"It is about understanding best and worst-case scenarios - and the fact that worst case is one of the most important things to keep track of when navigating through pandemics - regardless whether it be in Denmark, the EU, the USA or the WHO. If you are only presented with an average estimate for the development of an epidemic - not knowing how bad it possible can get, then it is difficult to act politically", says Professor Sune Lehmann, one of four authors of the article Fixed-time descriptive statistics underestimate extremes of epidemic curve ensembles just published in Nature Physics.
Researchers Jonas L. Juul, Kaare Græsbøll, Lasse Engbo Christiansen and Sune Lehmann, all from DTU Compute, act as advisors to the National Board of Health in Denmark during the corona crisis. And partly based on their own experience as advisors, they have become aware that the existing methods of projecting the development of epidemics such as COVID-19 have a problem in describing the extremes possibilities of the expected development.
"Disease outbreaks are fundamentally stochastic processes. The same disease introduced in the same population can infect a large number of people or disappear quickly without having a particular prevalence. It depends in part on coincidences," explains postdoc Jonas L. Juul.
It is precisely the unpredictability of epidemics which makes it so difficult to make the right decisions everywhere in society when it hits. How many beds and respirators will there be a need for? And how much can we reduce this demand by enforcing restrictions?
However, the general unpredictability is just one of many problems in estimating the development of an epidemic.
"It is not just the unpredictable nature of epidemics that makes it difficult to predict their course - it is also our lack of knowledge about the disease's characteristics and prevalence in society at any given time. Just to give a few concrete examples of this: there is typically no one who has any idea exactly when an outbreak has started, how many infected we have in an area on any given day, or in which regions the epidemic is getting a foothold right now. The only thing we know for sure is that when the health authorities discover an outbreak, it has been going on for a while, "says Lehmann.
The common way to deal with the lack of information, almost everywhere in the world, is to model many scenarios based on e.g. different numbers of unknown infections and starting times and then summarize by looking at each day separately and assessing the 'middle' predictions as the most likely outcomes of the day. If most input parameters give infection numbers of less than 4000 on Christmas Day, more than 4,000 new infected are subsequently assessed to be unlikely.
The 'day-based' way of making these predictions is used all over the world, and although the link between the development of an epidemic and specific dates is useful in some contexts, it systematically excludes data on how bad or mild the epidemic will be.

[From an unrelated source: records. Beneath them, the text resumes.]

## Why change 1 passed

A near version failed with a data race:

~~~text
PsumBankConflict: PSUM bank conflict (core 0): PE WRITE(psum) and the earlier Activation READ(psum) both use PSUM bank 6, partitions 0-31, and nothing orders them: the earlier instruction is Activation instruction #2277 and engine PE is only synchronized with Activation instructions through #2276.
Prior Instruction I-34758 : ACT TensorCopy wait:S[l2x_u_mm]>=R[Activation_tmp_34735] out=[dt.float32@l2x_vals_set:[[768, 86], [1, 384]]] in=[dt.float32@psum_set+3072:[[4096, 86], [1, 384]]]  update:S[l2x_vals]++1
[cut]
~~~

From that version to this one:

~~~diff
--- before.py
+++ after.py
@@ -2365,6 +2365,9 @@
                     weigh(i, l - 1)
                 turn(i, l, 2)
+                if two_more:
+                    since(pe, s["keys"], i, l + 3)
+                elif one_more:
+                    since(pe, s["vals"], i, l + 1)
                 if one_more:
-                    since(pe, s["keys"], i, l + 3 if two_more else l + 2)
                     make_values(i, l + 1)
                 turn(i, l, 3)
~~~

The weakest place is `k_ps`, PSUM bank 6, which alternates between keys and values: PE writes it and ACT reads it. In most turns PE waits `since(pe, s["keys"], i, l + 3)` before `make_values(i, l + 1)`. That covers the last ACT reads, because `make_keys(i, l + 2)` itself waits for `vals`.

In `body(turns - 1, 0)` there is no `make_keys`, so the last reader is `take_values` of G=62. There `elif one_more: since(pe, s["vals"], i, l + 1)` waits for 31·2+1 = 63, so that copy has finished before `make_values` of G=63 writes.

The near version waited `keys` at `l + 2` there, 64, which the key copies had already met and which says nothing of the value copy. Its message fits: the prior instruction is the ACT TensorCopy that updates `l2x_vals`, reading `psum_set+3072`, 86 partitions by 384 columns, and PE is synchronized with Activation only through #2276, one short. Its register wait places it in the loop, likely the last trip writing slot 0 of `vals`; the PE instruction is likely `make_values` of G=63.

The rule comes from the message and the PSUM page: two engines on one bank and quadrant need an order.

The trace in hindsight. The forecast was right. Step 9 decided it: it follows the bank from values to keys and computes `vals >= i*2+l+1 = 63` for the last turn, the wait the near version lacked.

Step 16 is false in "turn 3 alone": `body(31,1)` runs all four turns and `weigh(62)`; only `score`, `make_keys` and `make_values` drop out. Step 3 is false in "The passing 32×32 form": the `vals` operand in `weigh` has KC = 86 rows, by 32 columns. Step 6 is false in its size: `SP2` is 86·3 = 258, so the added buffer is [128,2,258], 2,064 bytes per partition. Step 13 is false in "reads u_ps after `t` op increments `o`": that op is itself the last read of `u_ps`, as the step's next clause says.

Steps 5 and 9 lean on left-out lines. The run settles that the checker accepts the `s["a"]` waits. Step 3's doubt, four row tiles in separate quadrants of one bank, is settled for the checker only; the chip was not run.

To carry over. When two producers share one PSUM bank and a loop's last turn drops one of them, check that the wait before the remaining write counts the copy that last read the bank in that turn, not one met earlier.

If all projections e.g. predict that the epidemic will peak at 4000 infected in one day, but none of the curves shows it on the same day, then on a given day it will be an extreme and therefore not included in any estimate.

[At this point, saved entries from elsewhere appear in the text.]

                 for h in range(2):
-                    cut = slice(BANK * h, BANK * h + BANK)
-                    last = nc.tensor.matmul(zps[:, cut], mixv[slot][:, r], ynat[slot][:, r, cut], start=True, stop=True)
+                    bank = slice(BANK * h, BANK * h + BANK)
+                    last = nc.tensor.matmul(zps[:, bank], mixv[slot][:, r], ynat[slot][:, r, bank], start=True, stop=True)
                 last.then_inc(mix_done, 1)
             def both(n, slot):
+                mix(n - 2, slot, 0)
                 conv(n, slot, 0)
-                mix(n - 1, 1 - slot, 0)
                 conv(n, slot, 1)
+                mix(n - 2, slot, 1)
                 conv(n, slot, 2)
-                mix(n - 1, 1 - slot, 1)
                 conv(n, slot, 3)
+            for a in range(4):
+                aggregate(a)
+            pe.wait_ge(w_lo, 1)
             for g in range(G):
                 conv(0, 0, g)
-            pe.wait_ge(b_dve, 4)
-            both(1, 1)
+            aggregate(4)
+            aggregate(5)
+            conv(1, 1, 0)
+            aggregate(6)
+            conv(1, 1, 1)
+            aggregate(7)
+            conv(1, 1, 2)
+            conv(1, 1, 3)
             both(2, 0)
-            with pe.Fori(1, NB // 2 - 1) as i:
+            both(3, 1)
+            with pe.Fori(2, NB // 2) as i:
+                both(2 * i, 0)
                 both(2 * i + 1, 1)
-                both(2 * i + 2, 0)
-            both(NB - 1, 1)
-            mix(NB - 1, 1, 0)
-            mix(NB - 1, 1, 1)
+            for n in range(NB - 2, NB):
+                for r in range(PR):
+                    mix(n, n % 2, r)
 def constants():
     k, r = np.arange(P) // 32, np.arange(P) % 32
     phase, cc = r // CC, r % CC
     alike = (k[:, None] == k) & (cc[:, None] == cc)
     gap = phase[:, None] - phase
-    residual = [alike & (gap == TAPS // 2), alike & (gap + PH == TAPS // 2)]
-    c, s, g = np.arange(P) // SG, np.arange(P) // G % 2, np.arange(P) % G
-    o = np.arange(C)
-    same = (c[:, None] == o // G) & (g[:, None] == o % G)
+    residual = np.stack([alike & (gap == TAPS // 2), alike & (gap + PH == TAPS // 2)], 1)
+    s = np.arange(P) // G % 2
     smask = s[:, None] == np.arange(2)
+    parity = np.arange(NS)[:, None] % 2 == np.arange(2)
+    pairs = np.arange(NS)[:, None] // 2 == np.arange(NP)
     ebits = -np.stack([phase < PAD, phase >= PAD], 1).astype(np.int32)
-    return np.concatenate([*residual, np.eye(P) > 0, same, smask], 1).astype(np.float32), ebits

"We, therefore, suggest making the summary 'curve-based': Instead of assessing which infection rates are probable or unlikely on individual days, we should look at one entire simulation at a time. Is the entire simulated infection curve probable or not? And based on that you can make a summary of the most likely curves for the development of the epidemic, "says Juul.
"By looking at entire prediction curves instead of individual days, you will get a more realistic estimate of how bad the epidemic can become. It is especially useful if you are trying to avoid the hospital system being overloaded," concludes Lehmann.